Fundraising data is usually really imbalanced–for every 20,000 constituents, less than a thousand might give, sometimes half that. Most predictive modeling strategies are designed to work with balanced, normally distributed data, not imbalance, highly skewed data like ours.

Using downsampling in randomForest models can significantly help with the false positive/false negative problems caused by how scarce donors are, compared to non-donors. Weighting the different classes helps, too, but not by much.

AF16 Model

At the beginning of FY16, I built a predictive model, using caret and randomForest. It was an ok model, but had some serious problems, in retrospect, with not predicting who would actually donate.

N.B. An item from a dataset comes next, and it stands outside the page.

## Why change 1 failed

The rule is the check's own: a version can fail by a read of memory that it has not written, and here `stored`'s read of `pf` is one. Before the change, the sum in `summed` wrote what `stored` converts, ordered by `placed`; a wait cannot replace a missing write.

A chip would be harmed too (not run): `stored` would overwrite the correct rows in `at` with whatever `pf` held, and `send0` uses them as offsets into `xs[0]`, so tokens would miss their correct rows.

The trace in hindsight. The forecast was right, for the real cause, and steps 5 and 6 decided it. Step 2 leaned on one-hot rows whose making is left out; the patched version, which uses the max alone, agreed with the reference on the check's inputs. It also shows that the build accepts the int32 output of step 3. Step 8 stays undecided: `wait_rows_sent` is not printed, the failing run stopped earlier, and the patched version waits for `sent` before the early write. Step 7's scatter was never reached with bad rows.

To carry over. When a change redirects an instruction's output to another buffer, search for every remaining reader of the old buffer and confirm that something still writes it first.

Note the accuracy of 97% was based on the fact that of the 20K outcomes tested, 19K were correctly predicted to be non-donors. At the same time, we got as many false positives and false negatives as we did accurate donor predictions. Clearly we’ve got a problem (see the Balanced Accuracy stat at the bottom, which is more like 77%):

Dealing with Rare Cases

The problem here is that the donor cases are so rare that the model mostly just guesses that people won’t give.

Google and the Prospect-DMM list suggested two alternatives:

  • weighted modeling, where you penalized the model for selecting that they won’t give
  • downsampling, ie. sampling a smaller number of the majority class to compare

I built a series of models for both solutions, then compared the AUC of each model.

Downsampled Models

I built a matrix of possible sample sizes, ie. how many of the minority and majority class should be sampled. The I looped through that matrix, building a model for each possible combination.

possible downsampling ratios

Weighted Models

I built a similar matrix of possible weights and a model for each.

possible-weights-1

Comparing Models

After I had built all the models based on the parameters above (which I’m not going to show because building that many models took FOREVER; suffice it to say, I used lapply() and a healthy dose of patience), I generated ROC curves and calculated the AUC, or area under the curve, for each.

plot-roc-curves-1

Plotting AUC

Plotting AUC, or area under the (ROC) curve, gives us a single number per model, so we can more easily compare multiple models. That line chart above looks cool, but is largely useless for real comparisons.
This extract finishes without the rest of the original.